§ Prompt
Please find every line in the entries below that contains the string "activation", and copy it.

§ Data records
┏━━

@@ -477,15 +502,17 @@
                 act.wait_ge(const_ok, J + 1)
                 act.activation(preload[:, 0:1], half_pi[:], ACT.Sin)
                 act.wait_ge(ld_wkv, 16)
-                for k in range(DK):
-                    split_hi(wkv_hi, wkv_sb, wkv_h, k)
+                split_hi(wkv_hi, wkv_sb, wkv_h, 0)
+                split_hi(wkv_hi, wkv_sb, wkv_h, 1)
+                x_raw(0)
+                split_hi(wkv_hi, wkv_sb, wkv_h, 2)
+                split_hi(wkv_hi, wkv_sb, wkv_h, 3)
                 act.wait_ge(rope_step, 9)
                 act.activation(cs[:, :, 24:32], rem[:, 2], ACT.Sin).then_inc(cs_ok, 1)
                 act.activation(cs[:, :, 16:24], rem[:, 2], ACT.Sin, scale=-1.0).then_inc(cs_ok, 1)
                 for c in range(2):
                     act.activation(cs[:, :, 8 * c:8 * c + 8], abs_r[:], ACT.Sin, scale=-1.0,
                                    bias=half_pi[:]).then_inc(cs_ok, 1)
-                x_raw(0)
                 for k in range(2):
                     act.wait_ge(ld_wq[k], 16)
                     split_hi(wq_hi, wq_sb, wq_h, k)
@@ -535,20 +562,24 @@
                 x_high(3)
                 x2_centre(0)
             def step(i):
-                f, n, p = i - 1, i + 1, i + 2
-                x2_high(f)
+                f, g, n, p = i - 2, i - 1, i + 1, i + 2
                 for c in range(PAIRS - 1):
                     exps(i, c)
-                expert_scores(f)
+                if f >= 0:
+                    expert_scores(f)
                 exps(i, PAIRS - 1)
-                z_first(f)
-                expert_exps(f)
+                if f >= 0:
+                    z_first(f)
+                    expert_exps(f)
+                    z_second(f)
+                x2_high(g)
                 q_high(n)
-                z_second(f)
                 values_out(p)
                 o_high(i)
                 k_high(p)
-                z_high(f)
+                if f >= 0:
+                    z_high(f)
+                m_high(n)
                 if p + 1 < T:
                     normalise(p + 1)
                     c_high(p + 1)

┗━━

§ Written answer
                 act.activation(preload[:, 0:1], half_pi[:], ACT.Sin)
                 act.activation(cs[:, :, 24:32], rem[:, 2], ACT.Sin).then_inc(cs_ok, 1)
                 act.activation(cs[:, :, 16:24], rem[:, 2], ACT.Sin, scale=-1.0).then_inc(cs_ok, 1)
                     act.activation(cs[:, :, 8 * c:8 * c + 8], abs_r[:], ACT.Sin, scale=-1.0,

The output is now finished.